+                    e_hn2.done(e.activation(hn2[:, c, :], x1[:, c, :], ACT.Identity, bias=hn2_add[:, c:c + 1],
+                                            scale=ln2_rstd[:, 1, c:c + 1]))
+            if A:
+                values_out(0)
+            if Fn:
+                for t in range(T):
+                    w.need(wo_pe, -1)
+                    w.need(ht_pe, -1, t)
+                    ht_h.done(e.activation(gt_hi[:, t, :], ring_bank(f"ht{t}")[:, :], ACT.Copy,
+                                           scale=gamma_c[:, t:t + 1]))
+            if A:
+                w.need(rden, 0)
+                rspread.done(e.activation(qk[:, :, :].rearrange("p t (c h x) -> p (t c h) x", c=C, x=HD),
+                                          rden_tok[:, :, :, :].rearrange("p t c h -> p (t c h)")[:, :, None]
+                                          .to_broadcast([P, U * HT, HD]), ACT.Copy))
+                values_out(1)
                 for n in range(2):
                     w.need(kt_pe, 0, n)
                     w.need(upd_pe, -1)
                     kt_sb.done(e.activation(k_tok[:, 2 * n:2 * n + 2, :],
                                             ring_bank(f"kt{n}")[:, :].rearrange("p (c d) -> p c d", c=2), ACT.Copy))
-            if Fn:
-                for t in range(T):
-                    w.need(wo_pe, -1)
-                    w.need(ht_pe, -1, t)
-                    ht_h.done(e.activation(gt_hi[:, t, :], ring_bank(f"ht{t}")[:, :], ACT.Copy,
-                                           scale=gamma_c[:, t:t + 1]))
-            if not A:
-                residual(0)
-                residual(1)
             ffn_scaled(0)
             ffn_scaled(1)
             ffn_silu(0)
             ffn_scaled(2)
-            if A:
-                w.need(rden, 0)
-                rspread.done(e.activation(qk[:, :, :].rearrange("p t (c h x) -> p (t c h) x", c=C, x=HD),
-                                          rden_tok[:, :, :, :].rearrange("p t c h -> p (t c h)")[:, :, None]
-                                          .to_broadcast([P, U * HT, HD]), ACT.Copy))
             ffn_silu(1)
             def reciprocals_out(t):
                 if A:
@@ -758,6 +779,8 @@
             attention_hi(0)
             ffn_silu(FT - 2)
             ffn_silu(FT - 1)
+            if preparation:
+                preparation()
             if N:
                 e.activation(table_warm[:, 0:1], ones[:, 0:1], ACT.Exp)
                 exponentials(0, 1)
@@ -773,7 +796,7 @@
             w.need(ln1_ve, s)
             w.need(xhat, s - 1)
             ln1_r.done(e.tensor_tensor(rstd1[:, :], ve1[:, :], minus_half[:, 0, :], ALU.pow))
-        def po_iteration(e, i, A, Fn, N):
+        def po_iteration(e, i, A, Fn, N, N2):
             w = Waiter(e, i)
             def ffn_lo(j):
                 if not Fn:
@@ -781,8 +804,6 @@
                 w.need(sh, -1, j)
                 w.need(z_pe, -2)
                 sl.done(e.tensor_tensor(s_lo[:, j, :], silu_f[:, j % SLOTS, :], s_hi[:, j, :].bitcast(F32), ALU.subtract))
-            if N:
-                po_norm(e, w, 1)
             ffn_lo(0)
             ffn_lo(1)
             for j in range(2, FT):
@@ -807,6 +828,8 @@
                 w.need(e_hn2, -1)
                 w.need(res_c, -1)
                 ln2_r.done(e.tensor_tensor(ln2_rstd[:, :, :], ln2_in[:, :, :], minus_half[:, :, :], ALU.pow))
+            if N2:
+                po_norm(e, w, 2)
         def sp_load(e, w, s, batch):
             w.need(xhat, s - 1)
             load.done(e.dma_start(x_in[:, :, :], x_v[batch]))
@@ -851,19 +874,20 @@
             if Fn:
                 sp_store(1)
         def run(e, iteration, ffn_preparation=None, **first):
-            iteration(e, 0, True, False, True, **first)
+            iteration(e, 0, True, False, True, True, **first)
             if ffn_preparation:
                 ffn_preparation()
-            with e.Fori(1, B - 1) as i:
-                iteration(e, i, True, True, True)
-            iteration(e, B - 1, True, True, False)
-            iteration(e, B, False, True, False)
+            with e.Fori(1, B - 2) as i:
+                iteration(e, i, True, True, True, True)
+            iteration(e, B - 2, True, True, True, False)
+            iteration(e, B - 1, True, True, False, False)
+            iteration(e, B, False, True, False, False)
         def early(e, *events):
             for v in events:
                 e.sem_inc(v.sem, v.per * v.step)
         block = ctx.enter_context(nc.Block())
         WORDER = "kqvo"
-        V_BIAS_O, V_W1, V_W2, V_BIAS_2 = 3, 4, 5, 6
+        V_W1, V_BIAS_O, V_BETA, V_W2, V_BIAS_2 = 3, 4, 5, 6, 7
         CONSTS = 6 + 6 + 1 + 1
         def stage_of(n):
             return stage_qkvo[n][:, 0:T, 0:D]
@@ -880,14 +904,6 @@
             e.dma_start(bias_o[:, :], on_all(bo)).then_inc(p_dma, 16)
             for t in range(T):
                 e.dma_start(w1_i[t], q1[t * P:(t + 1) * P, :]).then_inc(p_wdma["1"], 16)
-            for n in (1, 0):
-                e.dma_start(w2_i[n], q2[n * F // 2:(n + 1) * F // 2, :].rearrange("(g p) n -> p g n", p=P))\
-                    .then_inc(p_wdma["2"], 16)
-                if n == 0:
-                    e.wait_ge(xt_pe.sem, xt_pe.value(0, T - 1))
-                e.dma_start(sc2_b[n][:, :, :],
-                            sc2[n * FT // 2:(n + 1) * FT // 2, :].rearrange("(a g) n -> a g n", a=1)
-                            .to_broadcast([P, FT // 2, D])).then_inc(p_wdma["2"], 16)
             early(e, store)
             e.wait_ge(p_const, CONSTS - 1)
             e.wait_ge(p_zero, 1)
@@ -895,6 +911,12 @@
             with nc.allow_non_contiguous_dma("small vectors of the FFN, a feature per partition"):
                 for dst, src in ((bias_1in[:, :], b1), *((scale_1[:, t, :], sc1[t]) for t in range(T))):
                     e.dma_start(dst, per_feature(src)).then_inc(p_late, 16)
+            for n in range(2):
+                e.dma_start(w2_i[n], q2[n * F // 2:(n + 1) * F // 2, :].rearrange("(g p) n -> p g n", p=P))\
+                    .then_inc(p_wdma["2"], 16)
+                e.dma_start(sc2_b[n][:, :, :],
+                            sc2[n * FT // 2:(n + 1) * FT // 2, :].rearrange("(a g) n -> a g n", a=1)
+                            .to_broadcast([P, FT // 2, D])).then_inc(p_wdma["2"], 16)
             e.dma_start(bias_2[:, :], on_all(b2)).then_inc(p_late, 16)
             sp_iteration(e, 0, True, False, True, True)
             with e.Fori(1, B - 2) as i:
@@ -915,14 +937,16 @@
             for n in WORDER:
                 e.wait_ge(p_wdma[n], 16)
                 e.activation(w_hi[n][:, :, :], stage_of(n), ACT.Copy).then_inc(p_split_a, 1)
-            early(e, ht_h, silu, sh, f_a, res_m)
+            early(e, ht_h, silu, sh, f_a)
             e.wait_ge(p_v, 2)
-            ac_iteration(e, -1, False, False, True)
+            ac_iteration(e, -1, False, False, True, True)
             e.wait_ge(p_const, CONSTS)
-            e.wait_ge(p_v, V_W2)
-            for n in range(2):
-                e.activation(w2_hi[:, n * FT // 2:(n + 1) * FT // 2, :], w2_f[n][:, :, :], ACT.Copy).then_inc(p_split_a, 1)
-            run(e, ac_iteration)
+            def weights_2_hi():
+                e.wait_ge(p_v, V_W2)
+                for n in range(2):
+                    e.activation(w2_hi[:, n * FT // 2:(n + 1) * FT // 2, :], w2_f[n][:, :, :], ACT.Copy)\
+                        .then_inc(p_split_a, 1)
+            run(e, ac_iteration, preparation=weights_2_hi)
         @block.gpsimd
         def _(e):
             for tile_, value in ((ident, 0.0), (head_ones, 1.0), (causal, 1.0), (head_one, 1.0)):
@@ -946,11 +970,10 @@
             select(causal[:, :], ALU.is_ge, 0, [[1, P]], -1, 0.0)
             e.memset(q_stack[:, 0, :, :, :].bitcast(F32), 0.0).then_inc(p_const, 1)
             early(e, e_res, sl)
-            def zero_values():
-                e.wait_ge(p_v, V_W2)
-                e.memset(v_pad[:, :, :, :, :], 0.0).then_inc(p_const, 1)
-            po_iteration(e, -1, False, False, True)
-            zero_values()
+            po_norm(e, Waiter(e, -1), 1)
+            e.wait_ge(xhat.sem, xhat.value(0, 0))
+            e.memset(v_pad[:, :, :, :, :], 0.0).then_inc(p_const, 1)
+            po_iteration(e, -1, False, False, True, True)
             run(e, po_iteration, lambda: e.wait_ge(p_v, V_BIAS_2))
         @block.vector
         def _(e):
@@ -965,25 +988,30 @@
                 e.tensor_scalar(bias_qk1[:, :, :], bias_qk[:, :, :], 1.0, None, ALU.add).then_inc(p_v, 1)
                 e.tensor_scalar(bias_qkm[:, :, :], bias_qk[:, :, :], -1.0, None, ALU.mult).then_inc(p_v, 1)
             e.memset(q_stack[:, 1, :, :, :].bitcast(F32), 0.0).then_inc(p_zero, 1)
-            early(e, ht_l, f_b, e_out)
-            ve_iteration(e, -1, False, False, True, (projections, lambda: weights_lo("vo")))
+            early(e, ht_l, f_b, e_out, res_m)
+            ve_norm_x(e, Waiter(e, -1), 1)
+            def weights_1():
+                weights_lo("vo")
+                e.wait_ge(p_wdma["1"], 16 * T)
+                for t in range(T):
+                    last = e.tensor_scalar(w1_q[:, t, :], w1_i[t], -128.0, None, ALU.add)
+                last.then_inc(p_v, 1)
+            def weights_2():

**WHAT THIS TASK INVOLVES:** Which lines above hold the string "done"? Please copy all of them.

**ANSWER SECTION:**
+                    e_hn2.done(e.activation(hn2[:, c, :], x1[:, c, :], ACT.Identity, bias=hn2_add[:, c:c + 1],
+                    ht_h.done(e.activation(gt_hi[:, t, :], ring_bank(f"ht{t}")[:, :], ACT.Copy,
+                rspread.done(e.activation(qk[:, :, :].rearrange("p t (c h x) -> p (t c h) x", c=C, x=HD),
                     kt_sb.done(e.activation(k_tok[:, 2 * n:2 * n + 2, :],
-                    ht_h.done(e.activation(gt_hi[:, t, :], ring_bank(f"ht{t}")[:, :], ACT.Copy,
-                rspread.done(e.activation(qk[:, :, :].rearrange("p t (c h x) -> p (t c h) x", c=C, x=HD),
             ln1_r.done(e.tensor_tensor(rstd1[:, :], ve1[:, :], minus_half[:, 0, :], ALU.pow))
                 sl.done(e.tensor_tensor(s_lo[:, j, :], silu_f[:, j % SLOTS, :], s_hi[:, j, :].bitcast(F32), ALU.subtract))
                 ln2_r.done(e.tensor_tensor(ln2_rstd[:, :, :], ln2_in[:, :, :], minus_half[:, :, :], ALU.pow))
             load.done(e.dma_start(x_in[:, :, :], x_v[batch]))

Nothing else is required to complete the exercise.